▸ THE PROBLEM:
For the records below, tally the lines that contain "taken" and give only that number.
______
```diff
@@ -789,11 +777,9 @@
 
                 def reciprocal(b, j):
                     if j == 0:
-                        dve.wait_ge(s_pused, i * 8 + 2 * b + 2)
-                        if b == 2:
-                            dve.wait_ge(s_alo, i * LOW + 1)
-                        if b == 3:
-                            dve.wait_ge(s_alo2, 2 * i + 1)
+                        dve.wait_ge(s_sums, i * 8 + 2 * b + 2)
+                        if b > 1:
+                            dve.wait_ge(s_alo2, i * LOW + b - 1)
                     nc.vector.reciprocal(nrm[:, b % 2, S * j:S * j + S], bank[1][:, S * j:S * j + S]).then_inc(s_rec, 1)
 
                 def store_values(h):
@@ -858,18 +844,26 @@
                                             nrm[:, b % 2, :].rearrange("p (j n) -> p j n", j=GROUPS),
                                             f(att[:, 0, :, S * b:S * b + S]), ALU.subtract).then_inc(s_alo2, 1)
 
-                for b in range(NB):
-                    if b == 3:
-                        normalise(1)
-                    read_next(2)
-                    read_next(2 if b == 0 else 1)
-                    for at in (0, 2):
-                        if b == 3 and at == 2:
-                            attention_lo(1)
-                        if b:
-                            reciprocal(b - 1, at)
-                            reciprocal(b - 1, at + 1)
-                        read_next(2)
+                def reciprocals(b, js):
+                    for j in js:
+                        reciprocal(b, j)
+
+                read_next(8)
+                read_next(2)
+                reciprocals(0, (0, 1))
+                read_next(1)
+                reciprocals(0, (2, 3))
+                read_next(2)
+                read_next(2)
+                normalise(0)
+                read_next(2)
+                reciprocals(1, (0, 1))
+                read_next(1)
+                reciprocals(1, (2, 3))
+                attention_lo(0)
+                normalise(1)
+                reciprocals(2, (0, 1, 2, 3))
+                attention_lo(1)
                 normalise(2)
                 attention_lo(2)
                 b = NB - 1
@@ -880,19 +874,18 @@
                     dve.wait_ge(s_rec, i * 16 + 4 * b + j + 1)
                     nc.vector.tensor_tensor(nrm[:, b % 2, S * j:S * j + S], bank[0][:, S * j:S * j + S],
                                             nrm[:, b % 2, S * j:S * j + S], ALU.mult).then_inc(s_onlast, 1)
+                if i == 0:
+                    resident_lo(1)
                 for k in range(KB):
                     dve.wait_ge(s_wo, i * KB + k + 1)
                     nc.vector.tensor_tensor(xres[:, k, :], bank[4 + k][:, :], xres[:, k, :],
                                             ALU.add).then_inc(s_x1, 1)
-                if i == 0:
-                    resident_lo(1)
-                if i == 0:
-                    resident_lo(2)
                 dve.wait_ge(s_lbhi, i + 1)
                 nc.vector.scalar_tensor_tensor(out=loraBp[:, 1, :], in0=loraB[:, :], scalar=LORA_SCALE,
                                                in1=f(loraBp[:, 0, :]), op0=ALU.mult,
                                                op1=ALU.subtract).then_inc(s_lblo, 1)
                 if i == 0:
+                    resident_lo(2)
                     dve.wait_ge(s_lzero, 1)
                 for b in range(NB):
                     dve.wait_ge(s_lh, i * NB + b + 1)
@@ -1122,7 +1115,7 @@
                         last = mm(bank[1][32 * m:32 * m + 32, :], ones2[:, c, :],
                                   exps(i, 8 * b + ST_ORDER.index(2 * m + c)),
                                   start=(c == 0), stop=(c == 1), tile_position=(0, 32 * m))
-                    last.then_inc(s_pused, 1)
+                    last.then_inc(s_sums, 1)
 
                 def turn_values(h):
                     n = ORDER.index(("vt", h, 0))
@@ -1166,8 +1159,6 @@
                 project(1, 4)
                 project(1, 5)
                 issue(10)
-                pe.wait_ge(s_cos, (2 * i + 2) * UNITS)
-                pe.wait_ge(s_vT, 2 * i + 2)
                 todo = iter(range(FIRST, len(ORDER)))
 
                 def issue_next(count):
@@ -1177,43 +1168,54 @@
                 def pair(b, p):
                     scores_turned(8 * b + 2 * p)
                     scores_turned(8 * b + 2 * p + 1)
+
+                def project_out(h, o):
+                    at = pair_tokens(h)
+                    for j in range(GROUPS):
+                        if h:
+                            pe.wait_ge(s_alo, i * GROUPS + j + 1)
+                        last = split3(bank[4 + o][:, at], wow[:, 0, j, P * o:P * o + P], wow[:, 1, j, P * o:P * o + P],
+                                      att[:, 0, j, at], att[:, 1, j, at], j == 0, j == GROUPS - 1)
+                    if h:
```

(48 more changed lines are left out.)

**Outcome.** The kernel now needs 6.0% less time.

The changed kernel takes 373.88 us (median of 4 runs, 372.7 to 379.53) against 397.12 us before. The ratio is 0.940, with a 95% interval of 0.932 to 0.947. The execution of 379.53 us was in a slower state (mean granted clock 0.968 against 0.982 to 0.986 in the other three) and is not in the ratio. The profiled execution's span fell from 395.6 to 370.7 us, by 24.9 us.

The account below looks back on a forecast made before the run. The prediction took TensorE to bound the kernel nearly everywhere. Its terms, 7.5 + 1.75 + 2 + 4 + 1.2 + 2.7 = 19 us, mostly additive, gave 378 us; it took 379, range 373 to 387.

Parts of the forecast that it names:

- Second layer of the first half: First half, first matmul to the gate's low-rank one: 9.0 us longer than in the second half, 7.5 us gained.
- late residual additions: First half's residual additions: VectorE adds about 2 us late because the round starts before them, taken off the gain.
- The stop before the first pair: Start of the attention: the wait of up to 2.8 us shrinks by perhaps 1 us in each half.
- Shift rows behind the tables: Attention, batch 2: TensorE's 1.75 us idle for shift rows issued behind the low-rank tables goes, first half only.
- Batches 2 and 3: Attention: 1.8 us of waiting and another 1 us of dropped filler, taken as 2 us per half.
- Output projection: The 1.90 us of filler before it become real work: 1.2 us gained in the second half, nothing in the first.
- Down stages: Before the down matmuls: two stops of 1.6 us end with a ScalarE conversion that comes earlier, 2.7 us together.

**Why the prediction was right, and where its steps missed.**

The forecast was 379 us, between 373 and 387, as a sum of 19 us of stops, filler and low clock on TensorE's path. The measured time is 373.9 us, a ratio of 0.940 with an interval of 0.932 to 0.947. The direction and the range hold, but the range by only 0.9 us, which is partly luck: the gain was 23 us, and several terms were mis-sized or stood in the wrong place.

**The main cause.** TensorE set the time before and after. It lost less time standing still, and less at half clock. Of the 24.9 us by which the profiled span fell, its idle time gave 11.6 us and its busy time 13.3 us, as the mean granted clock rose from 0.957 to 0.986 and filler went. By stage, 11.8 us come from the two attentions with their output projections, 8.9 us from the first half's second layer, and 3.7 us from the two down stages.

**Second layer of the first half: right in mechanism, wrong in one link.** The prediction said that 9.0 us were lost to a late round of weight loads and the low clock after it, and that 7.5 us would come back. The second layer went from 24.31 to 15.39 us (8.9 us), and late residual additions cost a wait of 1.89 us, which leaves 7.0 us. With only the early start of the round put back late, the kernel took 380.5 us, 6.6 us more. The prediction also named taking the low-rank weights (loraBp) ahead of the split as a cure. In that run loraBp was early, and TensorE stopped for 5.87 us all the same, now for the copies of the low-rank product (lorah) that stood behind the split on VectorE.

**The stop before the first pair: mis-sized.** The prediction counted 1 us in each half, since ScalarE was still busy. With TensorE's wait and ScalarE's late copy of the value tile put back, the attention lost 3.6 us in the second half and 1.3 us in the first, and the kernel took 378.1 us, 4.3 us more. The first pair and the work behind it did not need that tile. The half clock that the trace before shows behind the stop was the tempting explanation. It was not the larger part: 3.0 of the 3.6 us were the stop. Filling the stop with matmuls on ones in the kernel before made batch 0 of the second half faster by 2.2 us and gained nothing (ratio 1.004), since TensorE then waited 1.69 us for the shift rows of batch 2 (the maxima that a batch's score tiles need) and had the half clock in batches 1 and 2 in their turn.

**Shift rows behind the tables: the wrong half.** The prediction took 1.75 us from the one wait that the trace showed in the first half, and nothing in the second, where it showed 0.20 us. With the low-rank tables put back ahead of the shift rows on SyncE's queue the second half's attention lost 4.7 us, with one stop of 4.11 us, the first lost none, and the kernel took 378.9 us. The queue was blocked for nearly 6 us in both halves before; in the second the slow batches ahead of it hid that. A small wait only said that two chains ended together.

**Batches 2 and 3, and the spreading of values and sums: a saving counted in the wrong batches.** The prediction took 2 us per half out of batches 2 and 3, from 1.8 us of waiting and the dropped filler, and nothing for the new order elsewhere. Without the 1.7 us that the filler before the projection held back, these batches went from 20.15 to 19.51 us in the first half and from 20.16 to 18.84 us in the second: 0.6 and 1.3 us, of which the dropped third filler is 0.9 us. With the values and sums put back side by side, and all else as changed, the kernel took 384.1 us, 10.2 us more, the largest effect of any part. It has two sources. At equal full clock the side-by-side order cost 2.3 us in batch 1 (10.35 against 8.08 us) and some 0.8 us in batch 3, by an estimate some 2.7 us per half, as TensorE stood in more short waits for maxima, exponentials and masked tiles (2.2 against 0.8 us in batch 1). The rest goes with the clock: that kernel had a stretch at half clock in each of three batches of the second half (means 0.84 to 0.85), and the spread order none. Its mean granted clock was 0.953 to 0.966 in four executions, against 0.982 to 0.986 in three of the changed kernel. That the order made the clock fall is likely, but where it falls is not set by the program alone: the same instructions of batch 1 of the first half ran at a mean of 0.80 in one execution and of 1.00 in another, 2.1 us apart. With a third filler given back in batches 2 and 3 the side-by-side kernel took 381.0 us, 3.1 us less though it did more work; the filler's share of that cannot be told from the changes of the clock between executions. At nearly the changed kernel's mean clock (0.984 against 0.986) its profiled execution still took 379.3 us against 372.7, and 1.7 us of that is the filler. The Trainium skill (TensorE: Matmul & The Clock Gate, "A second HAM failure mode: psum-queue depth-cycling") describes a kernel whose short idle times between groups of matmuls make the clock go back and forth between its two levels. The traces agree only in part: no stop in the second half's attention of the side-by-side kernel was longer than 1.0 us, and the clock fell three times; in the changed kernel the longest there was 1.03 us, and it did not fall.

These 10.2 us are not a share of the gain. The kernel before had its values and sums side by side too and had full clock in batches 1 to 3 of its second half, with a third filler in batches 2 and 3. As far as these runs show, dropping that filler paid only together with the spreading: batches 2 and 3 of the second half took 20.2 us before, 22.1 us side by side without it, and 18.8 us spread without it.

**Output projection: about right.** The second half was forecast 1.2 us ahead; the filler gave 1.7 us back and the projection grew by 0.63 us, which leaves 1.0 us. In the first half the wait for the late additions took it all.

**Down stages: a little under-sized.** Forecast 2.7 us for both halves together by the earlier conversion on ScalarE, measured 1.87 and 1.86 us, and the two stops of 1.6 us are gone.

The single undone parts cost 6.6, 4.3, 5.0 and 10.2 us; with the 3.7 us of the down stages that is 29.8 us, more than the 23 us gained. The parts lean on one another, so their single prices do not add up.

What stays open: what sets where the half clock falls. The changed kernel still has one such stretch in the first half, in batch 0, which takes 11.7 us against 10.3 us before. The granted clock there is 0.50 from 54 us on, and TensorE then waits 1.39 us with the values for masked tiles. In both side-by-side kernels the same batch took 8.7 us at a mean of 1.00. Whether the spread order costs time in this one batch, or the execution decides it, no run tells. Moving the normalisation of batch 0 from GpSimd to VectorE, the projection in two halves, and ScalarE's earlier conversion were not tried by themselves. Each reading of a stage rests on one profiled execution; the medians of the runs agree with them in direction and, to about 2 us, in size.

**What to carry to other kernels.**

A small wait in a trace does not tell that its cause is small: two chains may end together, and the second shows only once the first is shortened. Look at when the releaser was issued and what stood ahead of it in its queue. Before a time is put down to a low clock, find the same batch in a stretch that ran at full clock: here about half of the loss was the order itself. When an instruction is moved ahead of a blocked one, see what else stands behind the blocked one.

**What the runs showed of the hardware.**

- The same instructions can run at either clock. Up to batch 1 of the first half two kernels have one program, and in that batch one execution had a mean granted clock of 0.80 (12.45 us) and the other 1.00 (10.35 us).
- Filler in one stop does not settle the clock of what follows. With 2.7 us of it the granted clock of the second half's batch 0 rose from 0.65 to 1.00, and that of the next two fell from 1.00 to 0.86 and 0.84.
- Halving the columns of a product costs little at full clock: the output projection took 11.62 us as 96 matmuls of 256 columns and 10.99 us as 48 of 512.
______
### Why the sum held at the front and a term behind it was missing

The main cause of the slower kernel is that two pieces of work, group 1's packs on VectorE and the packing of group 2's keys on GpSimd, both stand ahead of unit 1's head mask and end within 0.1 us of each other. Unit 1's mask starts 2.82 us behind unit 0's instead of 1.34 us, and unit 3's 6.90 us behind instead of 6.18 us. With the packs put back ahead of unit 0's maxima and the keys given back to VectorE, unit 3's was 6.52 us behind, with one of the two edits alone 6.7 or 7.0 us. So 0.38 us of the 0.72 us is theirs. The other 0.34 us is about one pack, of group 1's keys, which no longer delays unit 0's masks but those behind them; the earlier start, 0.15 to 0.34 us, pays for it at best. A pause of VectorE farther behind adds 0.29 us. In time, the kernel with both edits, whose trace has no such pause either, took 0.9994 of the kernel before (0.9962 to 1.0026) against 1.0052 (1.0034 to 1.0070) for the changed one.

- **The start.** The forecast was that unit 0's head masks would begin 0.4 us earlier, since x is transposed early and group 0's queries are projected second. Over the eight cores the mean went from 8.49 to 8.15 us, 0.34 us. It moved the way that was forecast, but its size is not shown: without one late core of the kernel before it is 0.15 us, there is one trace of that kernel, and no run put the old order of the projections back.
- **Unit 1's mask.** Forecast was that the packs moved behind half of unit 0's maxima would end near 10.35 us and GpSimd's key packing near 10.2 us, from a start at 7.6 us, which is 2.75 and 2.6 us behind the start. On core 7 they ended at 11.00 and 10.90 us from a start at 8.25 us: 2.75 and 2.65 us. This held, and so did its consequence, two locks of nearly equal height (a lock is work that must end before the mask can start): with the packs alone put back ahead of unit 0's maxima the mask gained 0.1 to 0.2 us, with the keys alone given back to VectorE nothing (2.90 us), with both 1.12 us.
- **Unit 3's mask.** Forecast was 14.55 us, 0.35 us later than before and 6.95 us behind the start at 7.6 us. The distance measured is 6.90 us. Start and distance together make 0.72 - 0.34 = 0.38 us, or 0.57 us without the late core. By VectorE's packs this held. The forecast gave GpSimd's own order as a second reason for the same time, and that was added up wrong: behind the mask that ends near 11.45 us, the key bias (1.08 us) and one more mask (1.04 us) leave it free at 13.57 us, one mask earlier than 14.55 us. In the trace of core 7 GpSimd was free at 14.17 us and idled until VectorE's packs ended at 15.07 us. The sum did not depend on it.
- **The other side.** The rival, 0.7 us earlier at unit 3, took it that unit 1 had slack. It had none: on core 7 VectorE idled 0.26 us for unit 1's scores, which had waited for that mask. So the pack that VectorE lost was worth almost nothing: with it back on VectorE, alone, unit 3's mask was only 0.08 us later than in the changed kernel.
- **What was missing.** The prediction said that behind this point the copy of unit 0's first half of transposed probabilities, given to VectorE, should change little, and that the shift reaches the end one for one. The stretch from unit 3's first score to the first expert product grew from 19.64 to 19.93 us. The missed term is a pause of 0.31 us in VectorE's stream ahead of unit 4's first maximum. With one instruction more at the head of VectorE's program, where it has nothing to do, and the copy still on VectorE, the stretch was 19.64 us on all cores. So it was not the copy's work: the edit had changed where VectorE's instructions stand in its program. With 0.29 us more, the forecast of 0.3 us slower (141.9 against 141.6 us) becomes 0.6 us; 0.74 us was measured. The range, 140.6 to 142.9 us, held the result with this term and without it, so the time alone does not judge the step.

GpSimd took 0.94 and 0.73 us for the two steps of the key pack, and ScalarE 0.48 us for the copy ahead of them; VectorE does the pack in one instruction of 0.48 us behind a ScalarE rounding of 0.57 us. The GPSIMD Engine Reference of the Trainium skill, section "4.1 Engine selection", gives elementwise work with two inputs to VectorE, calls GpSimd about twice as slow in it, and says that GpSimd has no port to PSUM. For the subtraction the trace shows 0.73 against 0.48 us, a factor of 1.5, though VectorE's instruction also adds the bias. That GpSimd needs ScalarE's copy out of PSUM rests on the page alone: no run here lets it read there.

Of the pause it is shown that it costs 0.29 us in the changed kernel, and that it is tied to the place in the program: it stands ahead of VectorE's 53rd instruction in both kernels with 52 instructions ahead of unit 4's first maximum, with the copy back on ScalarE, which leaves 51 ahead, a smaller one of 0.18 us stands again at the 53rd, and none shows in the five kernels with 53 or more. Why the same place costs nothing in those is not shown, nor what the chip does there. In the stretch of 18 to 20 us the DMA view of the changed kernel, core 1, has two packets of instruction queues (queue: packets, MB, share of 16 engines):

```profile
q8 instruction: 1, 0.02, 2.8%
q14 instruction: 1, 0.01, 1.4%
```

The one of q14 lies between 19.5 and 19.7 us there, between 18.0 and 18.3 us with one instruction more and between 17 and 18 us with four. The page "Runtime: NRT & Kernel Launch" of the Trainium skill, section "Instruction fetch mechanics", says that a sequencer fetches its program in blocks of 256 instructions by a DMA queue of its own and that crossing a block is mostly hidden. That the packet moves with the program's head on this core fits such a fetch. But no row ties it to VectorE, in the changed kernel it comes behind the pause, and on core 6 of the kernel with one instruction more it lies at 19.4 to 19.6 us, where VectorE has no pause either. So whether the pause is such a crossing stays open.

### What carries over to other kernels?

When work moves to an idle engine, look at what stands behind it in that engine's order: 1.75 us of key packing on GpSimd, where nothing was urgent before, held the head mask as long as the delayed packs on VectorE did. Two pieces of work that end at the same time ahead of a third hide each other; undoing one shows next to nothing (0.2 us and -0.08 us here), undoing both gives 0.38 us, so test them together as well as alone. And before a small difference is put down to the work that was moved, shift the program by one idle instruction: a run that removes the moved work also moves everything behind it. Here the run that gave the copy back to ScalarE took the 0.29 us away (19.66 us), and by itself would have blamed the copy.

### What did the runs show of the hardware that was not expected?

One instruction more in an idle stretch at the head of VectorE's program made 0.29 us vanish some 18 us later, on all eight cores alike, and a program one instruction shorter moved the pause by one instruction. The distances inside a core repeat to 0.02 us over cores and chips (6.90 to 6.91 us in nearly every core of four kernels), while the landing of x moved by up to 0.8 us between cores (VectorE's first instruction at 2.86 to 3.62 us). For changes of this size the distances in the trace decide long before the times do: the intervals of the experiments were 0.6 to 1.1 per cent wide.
______
▸ EXERCISE ANSWER:
2